Exercise material =>
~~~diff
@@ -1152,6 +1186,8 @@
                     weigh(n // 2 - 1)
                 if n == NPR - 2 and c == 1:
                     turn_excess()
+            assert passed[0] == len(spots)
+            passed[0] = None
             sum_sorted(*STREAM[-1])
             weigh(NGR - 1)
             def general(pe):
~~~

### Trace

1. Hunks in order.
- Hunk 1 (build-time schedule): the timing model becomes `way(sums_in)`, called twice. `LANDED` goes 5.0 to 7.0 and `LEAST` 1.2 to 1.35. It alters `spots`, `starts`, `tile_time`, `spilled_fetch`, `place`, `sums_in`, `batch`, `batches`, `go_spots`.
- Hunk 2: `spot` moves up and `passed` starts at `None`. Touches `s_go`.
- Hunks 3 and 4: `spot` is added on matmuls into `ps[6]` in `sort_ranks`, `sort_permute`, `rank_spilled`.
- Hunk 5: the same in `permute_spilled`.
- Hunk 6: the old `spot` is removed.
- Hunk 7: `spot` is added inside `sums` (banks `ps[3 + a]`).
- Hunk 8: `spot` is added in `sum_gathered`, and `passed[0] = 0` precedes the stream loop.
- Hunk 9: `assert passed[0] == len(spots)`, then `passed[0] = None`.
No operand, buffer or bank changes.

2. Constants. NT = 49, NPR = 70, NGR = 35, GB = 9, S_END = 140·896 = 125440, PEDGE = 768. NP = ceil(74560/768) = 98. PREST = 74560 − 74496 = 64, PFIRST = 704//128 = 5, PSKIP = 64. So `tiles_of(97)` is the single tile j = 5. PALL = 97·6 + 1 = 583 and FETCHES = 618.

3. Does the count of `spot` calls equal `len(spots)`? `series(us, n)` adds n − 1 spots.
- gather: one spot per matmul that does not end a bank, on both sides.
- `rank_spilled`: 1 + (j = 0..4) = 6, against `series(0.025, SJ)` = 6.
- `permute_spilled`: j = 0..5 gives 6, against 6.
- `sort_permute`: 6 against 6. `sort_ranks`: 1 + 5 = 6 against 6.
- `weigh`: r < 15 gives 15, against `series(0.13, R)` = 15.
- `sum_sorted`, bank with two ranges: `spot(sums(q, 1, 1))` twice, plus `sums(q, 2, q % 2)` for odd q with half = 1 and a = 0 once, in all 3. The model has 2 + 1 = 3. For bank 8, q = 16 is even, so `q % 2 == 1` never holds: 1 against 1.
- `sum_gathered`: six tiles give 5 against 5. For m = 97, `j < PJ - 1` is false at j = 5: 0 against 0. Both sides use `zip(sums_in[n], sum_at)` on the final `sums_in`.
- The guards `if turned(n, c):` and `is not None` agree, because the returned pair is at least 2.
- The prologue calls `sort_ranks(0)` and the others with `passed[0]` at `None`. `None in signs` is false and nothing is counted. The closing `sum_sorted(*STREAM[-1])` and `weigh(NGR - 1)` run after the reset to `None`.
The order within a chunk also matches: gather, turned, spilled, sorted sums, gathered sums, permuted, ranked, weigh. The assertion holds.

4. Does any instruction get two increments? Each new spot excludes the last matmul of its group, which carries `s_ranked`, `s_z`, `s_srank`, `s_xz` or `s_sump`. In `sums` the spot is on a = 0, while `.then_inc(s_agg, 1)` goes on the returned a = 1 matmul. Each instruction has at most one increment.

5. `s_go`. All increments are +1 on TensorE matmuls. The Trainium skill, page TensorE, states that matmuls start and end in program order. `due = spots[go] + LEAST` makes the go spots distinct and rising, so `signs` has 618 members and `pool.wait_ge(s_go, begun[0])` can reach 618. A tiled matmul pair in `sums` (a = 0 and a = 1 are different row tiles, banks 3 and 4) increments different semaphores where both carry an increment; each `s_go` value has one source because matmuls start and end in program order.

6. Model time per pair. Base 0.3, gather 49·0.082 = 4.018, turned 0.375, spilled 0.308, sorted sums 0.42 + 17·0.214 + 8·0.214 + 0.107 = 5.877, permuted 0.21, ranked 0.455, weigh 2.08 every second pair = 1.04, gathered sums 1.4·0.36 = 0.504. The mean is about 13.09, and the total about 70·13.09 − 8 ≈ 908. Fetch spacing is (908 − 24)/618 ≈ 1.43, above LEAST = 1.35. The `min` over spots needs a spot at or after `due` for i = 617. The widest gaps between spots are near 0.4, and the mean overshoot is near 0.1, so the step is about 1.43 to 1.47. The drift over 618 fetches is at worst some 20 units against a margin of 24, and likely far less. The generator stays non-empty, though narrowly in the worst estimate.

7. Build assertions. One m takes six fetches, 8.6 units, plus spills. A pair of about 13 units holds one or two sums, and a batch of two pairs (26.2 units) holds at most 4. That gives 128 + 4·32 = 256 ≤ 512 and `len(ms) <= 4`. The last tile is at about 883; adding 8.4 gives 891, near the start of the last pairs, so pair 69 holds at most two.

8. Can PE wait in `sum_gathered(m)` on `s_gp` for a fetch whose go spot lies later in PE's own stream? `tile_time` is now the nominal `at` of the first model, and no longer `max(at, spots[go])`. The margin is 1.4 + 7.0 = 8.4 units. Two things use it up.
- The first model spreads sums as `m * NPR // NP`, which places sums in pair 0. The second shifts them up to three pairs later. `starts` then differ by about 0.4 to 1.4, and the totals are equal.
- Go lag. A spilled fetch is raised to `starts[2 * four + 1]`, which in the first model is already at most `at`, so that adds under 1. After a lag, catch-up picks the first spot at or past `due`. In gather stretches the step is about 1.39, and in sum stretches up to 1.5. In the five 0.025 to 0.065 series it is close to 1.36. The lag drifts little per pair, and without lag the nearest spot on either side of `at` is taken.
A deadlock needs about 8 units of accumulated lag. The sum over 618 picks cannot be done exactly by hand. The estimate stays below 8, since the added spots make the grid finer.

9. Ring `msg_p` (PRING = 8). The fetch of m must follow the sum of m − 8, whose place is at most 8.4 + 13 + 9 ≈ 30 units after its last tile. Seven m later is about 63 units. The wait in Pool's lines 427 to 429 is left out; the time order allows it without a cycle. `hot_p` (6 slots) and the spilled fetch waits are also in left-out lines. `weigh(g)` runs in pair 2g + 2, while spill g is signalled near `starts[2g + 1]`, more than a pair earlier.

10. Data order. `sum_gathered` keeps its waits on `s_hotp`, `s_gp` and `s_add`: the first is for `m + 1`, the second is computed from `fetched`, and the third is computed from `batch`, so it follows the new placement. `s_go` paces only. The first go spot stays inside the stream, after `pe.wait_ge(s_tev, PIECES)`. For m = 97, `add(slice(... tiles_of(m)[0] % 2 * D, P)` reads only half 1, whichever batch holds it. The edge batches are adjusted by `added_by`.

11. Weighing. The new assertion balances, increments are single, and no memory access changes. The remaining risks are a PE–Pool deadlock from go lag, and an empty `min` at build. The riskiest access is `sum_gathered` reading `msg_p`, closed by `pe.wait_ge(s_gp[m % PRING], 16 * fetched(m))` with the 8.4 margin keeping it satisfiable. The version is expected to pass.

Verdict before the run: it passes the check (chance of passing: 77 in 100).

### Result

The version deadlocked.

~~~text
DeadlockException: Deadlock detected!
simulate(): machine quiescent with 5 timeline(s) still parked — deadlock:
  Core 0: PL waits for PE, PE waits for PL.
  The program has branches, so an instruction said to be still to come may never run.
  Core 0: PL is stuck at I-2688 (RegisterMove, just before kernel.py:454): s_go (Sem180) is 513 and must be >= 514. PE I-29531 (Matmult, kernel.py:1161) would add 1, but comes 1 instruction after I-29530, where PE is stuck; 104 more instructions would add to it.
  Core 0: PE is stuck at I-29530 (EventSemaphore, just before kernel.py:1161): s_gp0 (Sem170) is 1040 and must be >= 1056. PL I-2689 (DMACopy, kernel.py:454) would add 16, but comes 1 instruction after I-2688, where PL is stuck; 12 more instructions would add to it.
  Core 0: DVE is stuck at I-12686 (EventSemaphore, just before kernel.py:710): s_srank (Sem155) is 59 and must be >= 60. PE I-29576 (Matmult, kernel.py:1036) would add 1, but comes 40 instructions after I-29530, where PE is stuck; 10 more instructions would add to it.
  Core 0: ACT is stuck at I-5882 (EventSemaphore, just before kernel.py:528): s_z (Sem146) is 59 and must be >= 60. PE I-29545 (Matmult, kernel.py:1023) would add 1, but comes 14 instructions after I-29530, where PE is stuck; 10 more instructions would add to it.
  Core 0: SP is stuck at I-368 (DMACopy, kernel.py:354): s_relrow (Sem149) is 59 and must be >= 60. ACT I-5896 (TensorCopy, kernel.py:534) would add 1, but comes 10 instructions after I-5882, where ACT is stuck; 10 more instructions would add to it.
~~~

Task details => Each line of the data in which the string "picks" appears needs to be copied.

Task result =>
- Go lag. A spilled fetch is raised to `starts[2 * four + 1]`, which in the first model is already at most `at`, so that adds under 1. After a lag, catch-up picks the first spot at or past `due`. In gather stretches the step is about 1.39, and in sum stretches up to 1.5. In the five 0.025 to 0.065 series it is close to 1.36. The lag drifts little per pair, and without lag the nearest spot on either side of `at` is taken.
A deadlock needs about 8 units of accumulated lag. The sum over 618 picks cannot be done exactly by hand. The estimate stays below 8, since the added spots make the grid finer.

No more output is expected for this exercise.